Deciding against a career in academia, Stephanie is instead using her analytical skills to develop policy and drive positive change in the higher education sector
How did you get into working in policy?
In a very roundabout way to be honest. After I finished my PhD I wasn't sure what I wanted to do. I'd been very involved with sport during my time at university so decided to run for the role of Sport and Student Development Officer at my students' union and was successfully elected.
I was involved in the leadership of the student union and sat on the board of trustees of the university, which meant I was exposed to all the change happening in higher education policy at the time. I found this fascinating, and enjoyed being involved in strategic thinking, so decided to explore a career in policy. I applied for a policy officer role supporting a vice chancellor.
What do you enjoy most about working in policy?
I really enjoy that my job is intellectually stimulating. Keeping up with policy changes and analysing what these will mean for all of our members is really interesting.
I also find creating positive change for the higher education sector enjoyable and highly motivating.
What are the most challenging parts?
Being patient. Policy change takes time and this can be frustrating. It's also common for political change to shift priorities, which might mean something you've been working on for months is no longer relevant.

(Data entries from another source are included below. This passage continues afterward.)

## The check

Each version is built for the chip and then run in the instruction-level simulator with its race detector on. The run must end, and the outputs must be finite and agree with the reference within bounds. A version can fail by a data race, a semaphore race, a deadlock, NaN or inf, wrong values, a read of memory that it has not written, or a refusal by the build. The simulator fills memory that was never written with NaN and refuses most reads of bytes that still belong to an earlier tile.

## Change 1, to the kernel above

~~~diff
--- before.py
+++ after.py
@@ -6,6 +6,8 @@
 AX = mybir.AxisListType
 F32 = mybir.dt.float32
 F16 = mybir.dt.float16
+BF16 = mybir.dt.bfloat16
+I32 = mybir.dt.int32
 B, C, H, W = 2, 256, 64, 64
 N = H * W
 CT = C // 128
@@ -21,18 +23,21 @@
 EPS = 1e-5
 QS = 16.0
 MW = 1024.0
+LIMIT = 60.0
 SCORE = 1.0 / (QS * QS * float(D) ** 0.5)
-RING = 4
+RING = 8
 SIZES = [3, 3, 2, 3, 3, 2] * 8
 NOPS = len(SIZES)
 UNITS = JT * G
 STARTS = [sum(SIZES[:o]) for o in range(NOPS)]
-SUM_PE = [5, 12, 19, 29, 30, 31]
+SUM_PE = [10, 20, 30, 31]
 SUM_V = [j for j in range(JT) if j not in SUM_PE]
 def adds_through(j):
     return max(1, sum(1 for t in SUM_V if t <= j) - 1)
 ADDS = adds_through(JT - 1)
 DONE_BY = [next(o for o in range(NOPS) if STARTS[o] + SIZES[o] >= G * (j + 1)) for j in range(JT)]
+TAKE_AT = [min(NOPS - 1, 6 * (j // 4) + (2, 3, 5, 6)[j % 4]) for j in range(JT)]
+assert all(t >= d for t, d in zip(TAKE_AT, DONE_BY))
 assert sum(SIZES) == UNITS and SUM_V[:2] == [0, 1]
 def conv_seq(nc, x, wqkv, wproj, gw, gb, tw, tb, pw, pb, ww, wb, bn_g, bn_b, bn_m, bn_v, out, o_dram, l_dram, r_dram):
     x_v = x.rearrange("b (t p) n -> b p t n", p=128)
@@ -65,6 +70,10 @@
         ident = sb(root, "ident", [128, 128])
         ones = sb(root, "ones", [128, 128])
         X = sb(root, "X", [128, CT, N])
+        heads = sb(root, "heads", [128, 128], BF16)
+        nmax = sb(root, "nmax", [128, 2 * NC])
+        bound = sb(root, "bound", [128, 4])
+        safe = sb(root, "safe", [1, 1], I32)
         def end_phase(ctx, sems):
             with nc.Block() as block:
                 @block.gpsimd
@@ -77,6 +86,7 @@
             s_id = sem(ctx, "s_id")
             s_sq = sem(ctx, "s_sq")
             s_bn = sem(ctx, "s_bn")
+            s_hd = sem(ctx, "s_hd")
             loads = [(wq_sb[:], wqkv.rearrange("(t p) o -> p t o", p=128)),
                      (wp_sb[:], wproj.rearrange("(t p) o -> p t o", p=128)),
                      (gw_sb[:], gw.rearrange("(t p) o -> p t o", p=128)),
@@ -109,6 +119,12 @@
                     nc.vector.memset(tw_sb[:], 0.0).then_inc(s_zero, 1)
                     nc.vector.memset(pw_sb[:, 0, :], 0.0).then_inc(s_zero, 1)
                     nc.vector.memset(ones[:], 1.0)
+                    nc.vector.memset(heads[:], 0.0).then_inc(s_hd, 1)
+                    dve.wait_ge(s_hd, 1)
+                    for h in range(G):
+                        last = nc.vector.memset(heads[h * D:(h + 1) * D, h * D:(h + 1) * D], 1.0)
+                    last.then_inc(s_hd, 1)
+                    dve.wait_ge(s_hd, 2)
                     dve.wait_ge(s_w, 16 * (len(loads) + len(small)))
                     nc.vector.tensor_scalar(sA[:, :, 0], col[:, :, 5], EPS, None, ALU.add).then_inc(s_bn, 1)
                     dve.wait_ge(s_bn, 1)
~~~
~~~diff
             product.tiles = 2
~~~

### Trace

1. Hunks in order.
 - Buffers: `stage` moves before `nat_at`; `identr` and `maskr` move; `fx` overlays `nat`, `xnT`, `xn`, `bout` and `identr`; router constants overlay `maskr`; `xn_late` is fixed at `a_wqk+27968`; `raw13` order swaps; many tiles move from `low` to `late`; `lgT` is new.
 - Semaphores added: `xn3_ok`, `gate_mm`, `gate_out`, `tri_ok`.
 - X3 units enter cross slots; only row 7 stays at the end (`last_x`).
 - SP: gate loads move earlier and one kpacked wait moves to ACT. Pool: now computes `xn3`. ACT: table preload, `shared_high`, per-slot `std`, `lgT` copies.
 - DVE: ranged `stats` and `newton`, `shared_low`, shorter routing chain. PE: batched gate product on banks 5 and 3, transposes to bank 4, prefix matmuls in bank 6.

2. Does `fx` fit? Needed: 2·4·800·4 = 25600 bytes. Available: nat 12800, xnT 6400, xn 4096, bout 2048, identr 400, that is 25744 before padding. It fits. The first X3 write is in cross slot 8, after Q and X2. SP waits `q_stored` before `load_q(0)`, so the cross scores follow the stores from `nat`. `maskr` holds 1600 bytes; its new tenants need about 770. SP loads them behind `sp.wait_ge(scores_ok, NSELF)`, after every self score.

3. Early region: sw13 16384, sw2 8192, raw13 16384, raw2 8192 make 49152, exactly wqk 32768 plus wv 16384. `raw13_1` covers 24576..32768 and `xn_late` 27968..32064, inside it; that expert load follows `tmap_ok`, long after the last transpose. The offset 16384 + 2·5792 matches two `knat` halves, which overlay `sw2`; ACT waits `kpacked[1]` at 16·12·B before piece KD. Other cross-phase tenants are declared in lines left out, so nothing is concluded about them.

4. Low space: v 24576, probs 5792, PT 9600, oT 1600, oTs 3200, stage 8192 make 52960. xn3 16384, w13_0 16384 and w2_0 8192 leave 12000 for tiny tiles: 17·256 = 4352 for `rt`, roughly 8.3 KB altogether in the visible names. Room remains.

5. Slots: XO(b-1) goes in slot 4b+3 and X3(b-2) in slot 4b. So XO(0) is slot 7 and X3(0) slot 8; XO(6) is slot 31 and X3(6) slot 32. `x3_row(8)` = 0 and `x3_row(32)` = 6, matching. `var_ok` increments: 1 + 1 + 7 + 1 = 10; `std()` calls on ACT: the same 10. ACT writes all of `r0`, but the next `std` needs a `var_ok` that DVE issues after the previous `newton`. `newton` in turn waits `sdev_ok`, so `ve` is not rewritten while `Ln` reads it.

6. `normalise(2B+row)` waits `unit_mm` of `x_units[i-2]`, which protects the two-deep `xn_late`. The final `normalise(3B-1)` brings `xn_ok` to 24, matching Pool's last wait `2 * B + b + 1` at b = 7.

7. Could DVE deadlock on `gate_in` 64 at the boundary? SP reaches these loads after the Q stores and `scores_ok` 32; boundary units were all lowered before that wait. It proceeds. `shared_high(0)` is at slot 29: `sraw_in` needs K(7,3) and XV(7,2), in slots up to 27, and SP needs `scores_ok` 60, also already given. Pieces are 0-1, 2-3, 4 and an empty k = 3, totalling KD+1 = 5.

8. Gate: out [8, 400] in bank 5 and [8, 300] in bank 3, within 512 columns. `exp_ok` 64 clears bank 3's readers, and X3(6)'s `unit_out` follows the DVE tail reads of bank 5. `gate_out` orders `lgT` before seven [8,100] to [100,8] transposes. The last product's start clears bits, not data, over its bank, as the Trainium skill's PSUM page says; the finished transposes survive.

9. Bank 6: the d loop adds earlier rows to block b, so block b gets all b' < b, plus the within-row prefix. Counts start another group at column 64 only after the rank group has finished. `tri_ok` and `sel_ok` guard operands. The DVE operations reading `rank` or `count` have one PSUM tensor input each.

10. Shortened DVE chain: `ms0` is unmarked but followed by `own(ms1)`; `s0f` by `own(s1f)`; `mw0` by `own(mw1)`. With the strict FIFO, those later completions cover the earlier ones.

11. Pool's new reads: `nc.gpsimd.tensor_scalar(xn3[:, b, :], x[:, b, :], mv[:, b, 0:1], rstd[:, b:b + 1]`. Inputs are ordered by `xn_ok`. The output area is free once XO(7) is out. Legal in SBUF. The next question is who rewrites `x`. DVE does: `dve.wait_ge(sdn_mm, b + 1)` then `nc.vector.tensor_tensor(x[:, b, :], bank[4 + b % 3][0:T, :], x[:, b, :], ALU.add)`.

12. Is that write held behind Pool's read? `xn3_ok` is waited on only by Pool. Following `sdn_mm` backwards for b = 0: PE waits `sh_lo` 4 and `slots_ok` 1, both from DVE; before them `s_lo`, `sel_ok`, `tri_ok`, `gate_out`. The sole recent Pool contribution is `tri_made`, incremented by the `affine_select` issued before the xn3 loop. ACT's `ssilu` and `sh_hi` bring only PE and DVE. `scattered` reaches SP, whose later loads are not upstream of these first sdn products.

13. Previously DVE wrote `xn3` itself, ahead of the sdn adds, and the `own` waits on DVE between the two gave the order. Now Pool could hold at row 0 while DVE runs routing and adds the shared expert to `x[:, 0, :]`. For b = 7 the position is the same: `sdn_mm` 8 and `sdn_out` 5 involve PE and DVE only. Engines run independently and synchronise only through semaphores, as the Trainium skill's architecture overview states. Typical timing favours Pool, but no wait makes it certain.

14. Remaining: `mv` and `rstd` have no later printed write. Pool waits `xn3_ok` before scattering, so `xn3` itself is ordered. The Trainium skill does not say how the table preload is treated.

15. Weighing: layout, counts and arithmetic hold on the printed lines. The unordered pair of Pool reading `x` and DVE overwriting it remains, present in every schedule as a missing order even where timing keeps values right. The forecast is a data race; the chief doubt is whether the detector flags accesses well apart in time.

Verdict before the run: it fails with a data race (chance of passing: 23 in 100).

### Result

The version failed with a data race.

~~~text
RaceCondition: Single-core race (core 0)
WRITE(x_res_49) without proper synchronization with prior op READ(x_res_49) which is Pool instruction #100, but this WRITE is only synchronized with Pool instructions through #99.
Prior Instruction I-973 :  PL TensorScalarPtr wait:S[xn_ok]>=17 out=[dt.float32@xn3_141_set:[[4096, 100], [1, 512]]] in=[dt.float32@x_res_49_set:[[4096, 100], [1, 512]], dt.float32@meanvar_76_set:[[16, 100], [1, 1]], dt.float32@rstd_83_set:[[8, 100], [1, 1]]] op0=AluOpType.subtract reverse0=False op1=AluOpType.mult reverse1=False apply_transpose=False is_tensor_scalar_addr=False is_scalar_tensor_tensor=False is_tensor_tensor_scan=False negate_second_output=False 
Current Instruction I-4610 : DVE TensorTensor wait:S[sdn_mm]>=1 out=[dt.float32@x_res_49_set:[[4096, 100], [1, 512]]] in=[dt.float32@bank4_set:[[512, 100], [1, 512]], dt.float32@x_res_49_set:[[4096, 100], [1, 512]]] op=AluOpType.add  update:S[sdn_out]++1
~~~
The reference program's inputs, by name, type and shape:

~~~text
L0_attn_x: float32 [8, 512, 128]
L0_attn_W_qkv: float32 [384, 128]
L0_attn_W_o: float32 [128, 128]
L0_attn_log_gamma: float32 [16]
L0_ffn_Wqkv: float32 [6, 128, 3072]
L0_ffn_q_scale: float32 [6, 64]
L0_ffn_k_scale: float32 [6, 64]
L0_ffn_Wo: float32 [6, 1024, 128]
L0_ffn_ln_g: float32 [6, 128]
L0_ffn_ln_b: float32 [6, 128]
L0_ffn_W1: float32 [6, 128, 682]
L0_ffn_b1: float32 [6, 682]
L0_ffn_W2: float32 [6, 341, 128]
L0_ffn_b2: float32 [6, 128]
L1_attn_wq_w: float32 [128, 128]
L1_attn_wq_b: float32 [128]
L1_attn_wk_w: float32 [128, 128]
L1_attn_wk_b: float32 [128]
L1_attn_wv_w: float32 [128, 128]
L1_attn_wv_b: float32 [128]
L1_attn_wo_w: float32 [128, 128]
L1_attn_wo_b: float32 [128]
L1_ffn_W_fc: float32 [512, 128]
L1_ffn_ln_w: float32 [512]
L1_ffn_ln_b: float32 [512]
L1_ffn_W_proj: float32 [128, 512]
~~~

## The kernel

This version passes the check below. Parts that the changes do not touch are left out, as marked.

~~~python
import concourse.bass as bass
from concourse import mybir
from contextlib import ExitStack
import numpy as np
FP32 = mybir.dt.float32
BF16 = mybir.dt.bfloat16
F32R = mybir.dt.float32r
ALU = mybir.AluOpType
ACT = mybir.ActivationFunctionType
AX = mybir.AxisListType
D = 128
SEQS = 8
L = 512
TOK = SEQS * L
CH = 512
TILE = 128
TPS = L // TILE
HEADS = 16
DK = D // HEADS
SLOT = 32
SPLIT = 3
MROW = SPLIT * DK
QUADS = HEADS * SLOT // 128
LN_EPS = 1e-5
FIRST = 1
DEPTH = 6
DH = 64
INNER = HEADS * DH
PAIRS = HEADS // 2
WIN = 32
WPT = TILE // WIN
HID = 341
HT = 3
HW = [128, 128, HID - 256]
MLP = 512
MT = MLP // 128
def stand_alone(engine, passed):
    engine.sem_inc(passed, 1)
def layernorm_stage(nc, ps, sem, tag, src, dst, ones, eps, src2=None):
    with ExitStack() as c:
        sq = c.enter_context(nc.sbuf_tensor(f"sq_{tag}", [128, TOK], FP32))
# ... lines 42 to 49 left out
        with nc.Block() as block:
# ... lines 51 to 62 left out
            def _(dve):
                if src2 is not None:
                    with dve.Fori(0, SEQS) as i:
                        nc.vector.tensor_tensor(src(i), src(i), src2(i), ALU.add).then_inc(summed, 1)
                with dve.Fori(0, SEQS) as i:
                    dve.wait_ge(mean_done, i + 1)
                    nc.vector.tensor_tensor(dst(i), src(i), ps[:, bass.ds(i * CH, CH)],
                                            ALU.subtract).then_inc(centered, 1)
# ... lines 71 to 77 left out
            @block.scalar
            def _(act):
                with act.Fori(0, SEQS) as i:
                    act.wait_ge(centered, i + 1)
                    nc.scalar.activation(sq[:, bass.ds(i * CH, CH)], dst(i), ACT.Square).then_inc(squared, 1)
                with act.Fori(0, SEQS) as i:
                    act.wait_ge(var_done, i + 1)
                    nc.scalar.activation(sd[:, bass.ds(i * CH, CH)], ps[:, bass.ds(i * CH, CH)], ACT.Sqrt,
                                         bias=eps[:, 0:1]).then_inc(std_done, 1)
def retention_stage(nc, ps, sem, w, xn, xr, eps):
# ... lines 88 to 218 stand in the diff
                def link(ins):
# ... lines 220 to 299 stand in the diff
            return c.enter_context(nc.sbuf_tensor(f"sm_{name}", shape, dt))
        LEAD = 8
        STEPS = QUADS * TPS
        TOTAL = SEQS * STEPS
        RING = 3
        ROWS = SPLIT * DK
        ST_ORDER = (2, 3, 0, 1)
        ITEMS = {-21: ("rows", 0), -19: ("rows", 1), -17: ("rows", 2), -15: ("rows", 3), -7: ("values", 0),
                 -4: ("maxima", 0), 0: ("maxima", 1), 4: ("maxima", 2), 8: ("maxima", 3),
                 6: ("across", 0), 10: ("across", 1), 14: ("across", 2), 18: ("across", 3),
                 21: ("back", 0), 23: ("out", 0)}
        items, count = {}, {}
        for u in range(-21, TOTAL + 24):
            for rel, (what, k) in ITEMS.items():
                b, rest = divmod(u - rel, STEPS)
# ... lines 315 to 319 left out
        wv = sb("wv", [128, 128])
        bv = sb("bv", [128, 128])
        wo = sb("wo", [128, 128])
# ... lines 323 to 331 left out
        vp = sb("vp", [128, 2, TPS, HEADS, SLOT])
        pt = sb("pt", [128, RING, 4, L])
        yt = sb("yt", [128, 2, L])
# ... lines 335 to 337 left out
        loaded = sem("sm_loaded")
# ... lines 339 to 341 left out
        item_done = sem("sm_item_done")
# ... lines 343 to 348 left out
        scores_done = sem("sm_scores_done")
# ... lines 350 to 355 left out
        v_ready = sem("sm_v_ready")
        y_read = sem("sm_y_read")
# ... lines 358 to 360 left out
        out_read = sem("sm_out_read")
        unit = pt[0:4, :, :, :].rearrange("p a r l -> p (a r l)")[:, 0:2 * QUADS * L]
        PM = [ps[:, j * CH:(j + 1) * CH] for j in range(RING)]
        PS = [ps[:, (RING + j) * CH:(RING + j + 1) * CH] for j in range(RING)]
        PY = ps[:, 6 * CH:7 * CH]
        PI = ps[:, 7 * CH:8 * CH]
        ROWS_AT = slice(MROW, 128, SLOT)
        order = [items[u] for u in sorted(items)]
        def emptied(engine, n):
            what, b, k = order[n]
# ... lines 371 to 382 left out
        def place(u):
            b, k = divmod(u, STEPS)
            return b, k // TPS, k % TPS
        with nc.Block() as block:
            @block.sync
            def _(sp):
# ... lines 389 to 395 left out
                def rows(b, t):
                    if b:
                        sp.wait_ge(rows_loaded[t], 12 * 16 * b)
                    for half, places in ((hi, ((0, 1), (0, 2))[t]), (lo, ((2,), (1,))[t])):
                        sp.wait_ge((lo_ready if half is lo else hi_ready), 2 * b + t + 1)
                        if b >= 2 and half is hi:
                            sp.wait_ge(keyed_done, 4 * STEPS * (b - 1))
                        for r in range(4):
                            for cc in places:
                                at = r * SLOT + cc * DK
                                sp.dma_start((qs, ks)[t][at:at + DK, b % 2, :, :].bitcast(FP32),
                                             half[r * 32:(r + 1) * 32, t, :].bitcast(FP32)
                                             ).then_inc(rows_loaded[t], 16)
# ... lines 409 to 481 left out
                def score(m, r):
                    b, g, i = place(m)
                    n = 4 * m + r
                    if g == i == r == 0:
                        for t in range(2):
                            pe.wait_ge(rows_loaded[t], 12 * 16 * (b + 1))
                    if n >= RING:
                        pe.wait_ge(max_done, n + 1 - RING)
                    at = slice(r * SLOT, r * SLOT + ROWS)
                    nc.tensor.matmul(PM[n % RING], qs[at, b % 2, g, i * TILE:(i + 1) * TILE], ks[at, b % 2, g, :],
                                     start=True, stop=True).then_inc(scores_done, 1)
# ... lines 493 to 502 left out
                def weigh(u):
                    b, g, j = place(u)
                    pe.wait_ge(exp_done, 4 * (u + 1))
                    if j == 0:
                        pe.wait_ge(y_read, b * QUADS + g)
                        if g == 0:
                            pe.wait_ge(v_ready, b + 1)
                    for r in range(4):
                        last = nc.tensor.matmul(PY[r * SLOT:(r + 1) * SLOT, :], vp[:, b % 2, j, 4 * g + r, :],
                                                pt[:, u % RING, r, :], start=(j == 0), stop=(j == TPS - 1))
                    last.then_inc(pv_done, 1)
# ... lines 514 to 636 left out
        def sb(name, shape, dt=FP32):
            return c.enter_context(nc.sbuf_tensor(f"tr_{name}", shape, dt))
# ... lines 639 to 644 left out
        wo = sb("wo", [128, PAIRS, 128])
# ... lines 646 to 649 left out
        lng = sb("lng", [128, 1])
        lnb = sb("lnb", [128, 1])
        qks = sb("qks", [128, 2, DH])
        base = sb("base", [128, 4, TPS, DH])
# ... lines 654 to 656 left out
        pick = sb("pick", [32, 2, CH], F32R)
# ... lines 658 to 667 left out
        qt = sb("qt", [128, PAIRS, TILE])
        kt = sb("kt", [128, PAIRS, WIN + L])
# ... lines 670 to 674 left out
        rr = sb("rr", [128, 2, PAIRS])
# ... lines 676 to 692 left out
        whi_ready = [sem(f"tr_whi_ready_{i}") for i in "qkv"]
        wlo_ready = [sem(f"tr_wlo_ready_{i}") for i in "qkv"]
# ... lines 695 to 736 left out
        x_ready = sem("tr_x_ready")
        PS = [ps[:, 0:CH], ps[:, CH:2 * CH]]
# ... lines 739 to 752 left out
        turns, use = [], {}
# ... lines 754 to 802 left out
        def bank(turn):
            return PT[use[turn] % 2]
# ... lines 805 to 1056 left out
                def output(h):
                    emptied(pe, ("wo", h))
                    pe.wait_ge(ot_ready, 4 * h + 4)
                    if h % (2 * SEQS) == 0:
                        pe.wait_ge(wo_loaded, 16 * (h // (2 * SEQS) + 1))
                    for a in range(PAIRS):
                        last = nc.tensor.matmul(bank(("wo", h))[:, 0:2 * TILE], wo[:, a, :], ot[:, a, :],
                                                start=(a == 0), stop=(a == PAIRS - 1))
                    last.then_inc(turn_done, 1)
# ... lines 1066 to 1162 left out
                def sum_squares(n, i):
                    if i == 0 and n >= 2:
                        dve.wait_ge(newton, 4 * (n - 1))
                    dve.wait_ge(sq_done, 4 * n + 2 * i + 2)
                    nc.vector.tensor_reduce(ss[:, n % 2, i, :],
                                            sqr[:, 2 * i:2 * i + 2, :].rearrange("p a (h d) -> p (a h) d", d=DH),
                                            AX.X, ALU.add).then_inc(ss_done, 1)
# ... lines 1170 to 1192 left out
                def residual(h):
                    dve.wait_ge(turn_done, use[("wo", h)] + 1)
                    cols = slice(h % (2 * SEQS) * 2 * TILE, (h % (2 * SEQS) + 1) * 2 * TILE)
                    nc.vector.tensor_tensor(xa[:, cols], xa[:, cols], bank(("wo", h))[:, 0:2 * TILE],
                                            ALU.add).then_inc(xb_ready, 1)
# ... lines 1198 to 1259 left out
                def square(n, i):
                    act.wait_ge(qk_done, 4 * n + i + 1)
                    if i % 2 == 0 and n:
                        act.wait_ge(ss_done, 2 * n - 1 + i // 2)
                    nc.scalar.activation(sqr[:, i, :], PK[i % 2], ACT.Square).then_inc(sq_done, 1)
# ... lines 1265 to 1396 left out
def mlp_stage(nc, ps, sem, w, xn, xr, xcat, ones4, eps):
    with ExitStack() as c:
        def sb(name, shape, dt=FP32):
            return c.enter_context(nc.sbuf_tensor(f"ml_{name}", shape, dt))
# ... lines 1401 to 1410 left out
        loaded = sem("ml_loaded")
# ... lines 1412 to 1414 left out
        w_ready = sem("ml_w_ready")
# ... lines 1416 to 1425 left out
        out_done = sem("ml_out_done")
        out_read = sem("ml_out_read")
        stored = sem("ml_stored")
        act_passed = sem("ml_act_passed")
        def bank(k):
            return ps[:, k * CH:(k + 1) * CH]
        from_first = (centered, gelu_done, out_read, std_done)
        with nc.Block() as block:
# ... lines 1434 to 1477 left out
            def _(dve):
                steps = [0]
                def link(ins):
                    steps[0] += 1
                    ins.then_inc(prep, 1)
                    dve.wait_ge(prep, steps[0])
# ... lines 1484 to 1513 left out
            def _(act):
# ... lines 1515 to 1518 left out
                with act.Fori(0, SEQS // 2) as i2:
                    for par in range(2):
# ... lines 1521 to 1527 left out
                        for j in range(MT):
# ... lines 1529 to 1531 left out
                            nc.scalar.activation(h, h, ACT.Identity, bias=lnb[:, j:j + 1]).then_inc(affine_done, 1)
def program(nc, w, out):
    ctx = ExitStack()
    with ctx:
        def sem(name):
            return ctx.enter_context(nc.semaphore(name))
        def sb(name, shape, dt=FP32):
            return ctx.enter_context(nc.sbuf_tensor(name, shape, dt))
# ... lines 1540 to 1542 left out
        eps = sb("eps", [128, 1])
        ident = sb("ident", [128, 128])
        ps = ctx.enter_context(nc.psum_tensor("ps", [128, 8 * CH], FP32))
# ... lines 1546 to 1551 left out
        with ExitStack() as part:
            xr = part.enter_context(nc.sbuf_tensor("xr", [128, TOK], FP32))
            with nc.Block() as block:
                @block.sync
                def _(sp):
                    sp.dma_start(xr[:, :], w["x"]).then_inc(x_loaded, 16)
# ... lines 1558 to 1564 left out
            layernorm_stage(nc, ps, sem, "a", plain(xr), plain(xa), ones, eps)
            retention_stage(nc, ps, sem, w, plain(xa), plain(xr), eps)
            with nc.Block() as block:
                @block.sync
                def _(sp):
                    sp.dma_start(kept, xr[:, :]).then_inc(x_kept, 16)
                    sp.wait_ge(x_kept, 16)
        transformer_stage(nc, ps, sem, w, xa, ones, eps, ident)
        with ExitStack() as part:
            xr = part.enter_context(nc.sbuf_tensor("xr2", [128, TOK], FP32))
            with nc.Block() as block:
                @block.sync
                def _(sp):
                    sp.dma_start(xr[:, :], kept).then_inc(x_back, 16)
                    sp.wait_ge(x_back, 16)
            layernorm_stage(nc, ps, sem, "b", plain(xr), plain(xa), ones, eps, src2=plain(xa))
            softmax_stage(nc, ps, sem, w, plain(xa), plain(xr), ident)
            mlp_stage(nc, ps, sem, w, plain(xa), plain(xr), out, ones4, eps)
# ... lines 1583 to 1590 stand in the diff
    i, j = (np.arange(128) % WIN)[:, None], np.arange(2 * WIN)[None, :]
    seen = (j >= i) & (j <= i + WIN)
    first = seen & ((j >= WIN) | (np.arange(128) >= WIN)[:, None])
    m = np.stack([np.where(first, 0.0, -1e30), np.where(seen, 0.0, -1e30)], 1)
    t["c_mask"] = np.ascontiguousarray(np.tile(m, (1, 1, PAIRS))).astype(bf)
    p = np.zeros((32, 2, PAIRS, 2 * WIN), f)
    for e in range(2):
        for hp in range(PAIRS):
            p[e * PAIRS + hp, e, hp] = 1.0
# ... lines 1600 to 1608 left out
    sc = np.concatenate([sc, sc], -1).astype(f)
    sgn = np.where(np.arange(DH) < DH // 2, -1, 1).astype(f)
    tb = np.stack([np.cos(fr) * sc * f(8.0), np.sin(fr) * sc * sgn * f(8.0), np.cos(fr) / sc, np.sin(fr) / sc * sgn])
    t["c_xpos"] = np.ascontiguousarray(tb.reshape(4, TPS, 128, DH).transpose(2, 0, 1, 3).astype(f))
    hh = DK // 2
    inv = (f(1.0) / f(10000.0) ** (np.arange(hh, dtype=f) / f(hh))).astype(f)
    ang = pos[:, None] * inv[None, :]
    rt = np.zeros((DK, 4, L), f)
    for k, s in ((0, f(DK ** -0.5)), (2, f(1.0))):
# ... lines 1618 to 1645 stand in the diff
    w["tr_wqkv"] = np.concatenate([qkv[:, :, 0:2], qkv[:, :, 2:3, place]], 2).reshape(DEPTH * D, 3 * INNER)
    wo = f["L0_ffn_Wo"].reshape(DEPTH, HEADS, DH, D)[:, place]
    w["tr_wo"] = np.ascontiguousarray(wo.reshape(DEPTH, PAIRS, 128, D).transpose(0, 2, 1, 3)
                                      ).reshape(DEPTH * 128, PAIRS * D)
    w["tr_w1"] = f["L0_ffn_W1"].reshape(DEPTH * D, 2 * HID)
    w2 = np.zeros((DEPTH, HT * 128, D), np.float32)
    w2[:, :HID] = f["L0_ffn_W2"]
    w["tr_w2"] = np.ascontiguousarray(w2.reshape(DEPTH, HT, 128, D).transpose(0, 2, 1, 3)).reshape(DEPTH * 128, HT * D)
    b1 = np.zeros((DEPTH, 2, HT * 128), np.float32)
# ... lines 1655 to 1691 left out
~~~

How relevant is your undergraduate degree to your job? Has having a PhD helped?
In terms of subject content my chemistry degree isn't relevant at all. It has, however, equipped me with a range of transferable skills that I rely on daily. The most important of these is the ability to think analytically - being able to quickly understand a problem and assess a range of options for its resolution.
Completing a PhD wasn't necessary for this career, but I do find having a background in research and in a numerate subject is generally helpful for the data analysis aspect of the role.
How has your role developed and what are your career ambitions?
My previous role as a policy analyst was focussed on developing the evidence base for policy development and leading individual research projects. I then progressed to become a policy manager. This means I now lead a whole programme of work focussed on a specific policy issue - which in my case is immigration.
A typical next step would be to go on to become deputy head or head of policy. In these roles you have responsibility for several programmes of work and might be part of the management team of the organisation.
Do you have any advice for others who want to work in policy?
When considering careers in policy most people only consider the Civil Service and routes like the Fast Stream. While this is a great graduate scheme, it's important to remember that this isn't the only option. There are many other representative bodies or think tanks out there which can offer you similarly stimulating internship or graduate roles. This option might even be better for you if you have your heart set on working in a certain policy area.
For anyone considering further study, especially a PhD, I would suggest you think about your motivation and the course best suited to fulfilling this. A PhD was the right option for me at the time as I was unsure about whether I wanted to pursue a career in academic research or not, and it allowed me to explore this and spend three years researching a topic I was highly interested in. Had my motivation been to further or enhance a career in policy, it may have been that a Masters in social policy or research methods may have been a better option.